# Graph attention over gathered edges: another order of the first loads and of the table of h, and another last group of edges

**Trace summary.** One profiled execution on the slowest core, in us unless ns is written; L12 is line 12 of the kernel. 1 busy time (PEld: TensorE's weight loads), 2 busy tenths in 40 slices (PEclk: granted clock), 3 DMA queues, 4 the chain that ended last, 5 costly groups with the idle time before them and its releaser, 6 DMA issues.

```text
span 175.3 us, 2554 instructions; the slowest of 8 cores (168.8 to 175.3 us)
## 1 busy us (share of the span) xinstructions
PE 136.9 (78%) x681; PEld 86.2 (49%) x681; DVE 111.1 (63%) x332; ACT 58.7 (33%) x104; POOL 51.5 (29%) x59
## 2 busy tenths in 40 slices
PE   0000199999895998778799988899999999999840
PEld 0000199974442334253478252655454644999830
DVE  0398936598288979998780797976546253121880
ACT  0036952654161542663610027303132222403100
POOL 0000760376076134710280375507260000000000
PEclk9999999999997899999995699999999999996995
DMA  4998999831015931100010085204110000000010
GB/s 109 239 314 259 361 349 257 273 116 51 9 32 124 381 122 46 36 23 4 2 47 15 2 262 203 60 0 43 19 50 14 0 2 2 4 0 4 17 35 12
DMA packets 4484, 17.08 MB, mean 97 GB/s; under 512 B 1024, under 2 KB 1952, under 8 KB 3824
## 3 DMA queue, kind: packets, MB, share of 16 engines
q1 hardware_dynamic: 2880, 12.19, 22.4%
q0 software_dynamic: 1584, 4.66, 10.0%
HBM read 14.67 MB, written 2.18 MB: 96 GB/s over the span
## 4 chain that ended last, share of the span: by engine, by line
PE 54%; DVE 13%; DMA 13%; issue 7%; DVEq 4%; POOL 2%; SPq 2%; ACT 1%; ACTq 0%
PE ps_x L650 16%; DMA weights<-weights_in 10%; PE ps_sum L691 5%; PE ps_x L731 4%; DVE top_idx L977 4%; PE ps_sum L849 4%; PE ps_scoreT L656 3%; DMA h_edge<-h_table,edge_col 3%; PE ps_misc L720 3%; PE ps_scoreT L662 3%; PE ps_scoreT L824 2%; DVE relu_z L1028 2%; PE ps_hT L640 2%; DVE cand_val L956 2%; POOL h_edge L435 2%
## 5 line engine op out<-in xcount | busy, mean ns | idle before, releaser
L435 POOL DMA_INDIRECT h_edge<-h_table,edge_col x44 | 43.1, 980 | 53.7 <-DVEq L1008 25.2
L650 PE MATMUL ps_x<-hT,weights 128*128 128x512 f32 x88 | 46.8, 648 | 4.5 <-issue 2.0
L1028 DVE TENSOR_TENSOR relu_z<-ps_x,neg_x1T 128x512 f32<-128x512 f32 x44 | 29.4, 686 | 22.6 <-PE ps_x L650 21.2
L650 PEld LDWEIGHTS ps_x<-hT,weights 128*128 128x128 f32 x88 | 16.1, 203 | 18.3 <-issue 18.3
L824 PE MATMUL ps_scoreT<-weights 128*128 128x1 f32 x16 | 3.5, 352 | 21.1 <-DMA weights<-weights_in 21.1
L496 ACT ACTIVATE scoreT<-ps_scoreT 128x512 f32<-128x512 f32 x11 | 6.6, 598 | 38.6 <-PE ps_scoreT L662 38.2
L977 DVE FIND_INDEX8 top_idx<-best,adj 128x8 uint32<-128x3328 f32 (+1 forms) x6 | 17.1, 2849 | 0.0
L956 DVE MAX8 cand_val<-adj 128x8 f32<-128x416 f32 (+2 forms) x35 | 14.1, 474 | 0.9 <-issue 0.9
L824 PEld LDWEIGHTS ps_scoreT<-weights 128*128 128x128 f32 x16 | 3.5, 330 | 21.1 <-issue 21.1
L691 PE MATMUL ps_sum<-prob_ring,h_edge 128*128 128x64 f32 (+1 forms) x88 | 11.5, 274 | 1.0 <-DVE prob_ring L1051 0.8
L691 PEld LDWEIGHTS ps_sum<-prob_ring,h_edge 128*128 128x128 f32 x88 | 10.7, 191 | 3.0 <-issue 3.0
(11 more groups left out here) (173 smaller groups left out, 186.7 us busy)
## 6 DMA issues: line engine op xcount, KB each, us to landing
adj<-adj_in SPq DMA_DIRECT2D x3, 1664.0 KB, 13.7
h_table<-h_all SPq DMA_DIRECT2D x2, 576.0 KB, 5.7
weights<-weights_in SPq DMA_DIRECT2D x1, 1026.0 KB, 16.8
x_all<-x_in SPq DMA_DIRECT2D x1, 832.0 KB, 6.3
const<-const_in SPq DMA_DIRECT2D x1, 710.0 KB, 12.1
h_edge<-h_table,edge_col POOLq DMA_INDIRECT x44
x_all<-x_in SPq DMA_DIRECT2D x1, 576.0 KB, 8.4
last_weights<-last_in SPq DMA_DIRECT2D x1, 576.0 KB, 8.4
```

**Instructions for the task**
Word for word, write out all of the entries.

**Solution for this exercise**
# Graph attention over gathered edges: another order of the first loads and of the table of h, and another last group of edges

**Trace summary.** One profiled execution on the slowest core, in us unless ns is written; L12 is line 12 of the kernel. 1 busy time (PEld: TensorE's weight loads), 2 busy tenths in 40 slices (PEclk: granted clock), 3 DMA queues, 4 the chain that ended last, 5 costly groups with the idle time before them and its releaser, 6 DMA issues.

```text
span 175.3 us, 2554 instructions; the slowest of 8 cores (168.8 to 175.3 us)
## 1 busy us (share of the span) xinstructions
PE 136.9 (78%) x681; PEld 86.2 (49%) x681; DVE 111.1 (63%) x332; ACT 58.7 (33%) x104; POOL 51.5 (29%) x59
## 2 busy tenths in 40 slices
PE   0000199999895998778799988899999999999840
PEld 0000199974442334253478252655454644999830
DVE  0398936598288979998780797976546253121880
ACT  0036952654161542663610027303132222403100
POOL 0000760376076134710280375507260000000000
PEclk9999999999997899999995699999999999996995
DMA  4998999831015931100010085204110000000010
GB/s 109 239 314 259 361 349 257 273 116 51 9 32 124 381 122 46 36 23 4 2 47 15 2 262 203 60 0 43 19 50 14 0 2 2 4 0 4 17 35 12
DMA packets 4484, 17.08 MB, mean 97 GB/s; under 512 B 1024, under 2 KB 1952, under 8 KB 3824
## 3 DMA queue, kind: packets, MB, share of 16 engines
q1 hardware_dynamic: 2880, 12.19, 22.4%
q0 software_dynamic: 1584, 4.66, 10.0%
HBM read 14.67 MB, written 2.18 MB: 96 GB/s over the span
## 4 chain that ended last, share of the span: by engine, by line
PE 54%; DVE 13%; DMA 13%; issue 7%; DVEq 4%; POOL 2%; SPq 2%; ACT 1%; ACTq 0%
PE ps_x L650 16%; DMA weights<-weights_in 10%; PE ps_sum L691 5%; PE ps_x L731 4%; DVE top_idx L977 4%; PE ps_sum L849 4%; PE ps_scoreT L656 3%; DMA h_edge<-h_table,edge_col 3%; PE ps_misc L720 3%; PE ps_scoreT L662 3%; PE ps_scoreT L824 2%; DVE relu_z L1028 2%; PE ps_hT L640 2%; DVE cand_val L956 2%; POOL h_edge L435 2%
## 5 line engine op out<-in xcount | busy, mean ns | idle before, releaser
L435 POOL DMA_INDIRECT h_edge<-h_table,edge_col x44 | 43.1, 980 | 53.7 <-DVEq L1008 25.2
L650 PE MATMUL ps_x<-hT,weights 128*128 128x512 f32 x88 | 46.8, 648 | 4.5 <-issue 2.0
L1028 DVE TENSOR_TENSOR relu_z<-ps_x,neg_x1T 128x512 f32<-128x512 f32 x44 | 29.4, 686 | 22.6 <-PE ps_x L650 21.2
L650 PEld LDWEIGHTS ps_x<-hT,weights 128*128 128x128 f32 x88 | 16.1, 203 | 18.3 <-issue 18.3
L824 PE MATMUL ps_scoreT<-weights 128*128 128x1 f32 x16 | 3.5, 352 | 21.1 <-DMA weights<-weights_in 21.1
L496 ACT ACTIVATE scoreT<-ps_scoreT 128x512 f32<-128x512 f32 x11 | 6.6, 598 | 38.6 <-PE ps_scoreT L662 38.2
L977 DVE FIND_INDEX8 top_idx<-best,adj 128x8 uint32<-128x3328 f32 (+1 forms) x6 | 17.1, 2849 | 0.0
L956 DVE MAX8 cand_val<-adj 128x8 f32<-128x416 f32 (+2 forms) x35 | 14.1, 474 | 0.9 <-issue 0.9
L824 PEld LDWEIGHTS ps_scoreT<-weights 128*128 128x128 f32 x16 | 3.5, 330 | 21.1 <-issue 21.1
L691 PE MATMUL ps_sum<-prob_ring,h_edge 128*128 128x64 f32 (+1 forms) x88 | 11.5, 274 | 1.0 <-DVE prob_ring L1051 0.8
L691 PEld LDWEIGHTS ps_sum<-prob_ring,h_edge 128*128 128x128 f32 x88 | 10.7, 191 | 3.0 <-issue 3.0
(11 more groups left out here) (173 smaller groups left out, 186.7 us busy)
## 6 DMA issues: line engine op xcount, KB each, us to landing
adj<-adj_in SPq DMA_DIRECT2D x3, 1664.0 KB, 13.7
h_table<-h_all SPq DMA_DIRECT2D x2, 576.0 KB, 5.7
weights<-weights_in SPq DMA_DIRECT2D x1, 1026.0 KB, 16.8
x_all<-x_in SPq DMA_DIRECT2D x1, 832.0 KB, 6.3
const<-const_in SPq DMA_DIRECT2D x1, 710.0 KB, 12.1
h_edge<-h_table,edge_col POOLq DMA_INDIRECT x44
x_all<-x_in SPq DMA_DIRECT2D x1, 576.0 KB, 8.4
last_weights<-last_in SPq DMA_DIRECT2D x1, 576.0 KB, 8.4
```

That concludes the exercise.